This 3-day course is primarily for data scientists but is directly applicable to analysts, architects, software engineers, and technical managers interested in a thorough, hands-on overview of Apache Spark and its applications to Machine Learning.
The course covers the fundamentals of Apache Spark including Spark’s architecture and internals, the core APIs for using Spark, SQL and other high-level data access tools, Spark’s streaming capabilities and a heavy focus on Spark’s machine learning APIs. The class is a mixture of lecture and hands-on labs.
Each topic includes lecture content along with hands-on labs in the Databricks notebook environment. Students may keep the notebooks and continue to use them after the class ends; all examples are guaranteed to run in the environment the class was taught on (Azure Databricks or CE)

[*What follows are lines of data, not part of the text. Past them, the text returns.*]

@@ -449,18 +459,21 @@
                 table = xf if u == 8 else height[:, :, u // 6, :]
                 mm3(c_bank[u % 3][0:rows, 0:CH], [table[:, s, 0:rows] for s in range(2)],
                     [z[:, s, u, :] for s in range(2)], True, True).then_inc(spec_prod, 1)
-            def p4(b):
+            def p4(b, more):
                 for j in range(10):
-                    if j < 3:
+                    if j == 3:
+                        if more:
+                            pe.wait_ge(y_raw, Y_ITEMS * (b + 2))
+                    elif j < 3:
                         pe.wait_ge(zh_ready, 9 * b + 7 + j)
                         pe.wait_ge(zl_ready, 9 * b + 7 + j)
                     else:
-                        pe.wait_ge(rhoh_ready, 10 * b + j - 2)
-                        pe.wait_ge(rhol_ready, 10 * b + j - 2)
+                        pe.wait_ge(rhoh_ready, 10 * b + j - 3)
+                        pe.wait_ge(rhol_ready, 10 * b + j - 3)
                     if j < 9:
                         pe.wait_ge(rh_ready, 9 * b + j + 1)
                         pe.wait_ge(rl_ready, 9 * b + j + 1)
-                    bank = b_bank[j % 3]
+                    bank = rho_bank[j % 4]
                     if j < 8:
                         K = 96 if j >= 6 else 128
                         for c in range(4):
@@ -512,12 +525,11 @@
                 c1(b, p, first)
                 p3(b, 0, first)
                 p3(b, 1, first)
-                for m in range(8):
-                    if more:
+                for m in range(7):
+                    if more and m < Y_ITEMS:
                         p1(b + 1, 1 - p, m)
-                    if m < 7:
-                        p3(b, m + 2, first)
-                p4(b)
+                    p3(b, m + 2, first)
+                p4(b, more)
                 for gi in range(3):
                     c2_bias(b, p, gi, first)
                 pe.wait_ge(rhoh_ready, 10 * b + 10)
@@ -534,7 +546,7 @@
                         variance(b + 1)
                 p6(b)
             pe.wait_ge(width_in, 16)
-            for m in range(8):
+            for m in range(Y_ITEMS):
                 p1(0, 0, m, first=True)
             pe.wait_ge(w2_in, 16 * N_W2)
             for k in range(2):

- Understand when and where to use Spark
- Articulate the difference between an RDD, DataFrame, and Dataset
- Explain supervised vs unsupervised machine learning, and typical applications of both
- Build a Machine Learning Pipeline using a combination of Transformers and Estimators: Save/Restore Models and Apply models to streaming data
- Perform hyperparameter tuning with cross-validation
- Analyze Spark query performance using the Spark UI
- Train models with 3rd party libraries such as XGBoost
- Perform hyperparameter search in parallel using single node algorithms such as scikit-learn
- Gain familiarity with Decision Trees, Random Forests, Gradient Boosted Trees, Linear Regression, Collaborative Filtering, and K-Means
- Explain options for putting models into production
Who Can Benefit
Data scientists, analysts, architects, software engineers, and technical managers with experience in machine learning who want to adapt traditional machine learning tasks to run at scale using Apache Spark.
- Some familiarity with Apache Spark is helpful but not required.
- Some familiarity with Machine Learning and Data Science concepts are highly recommended but not required.
- Basic programming experience in an object-oriented or functional language is required. The class can be taught concurrently in Python and Scala.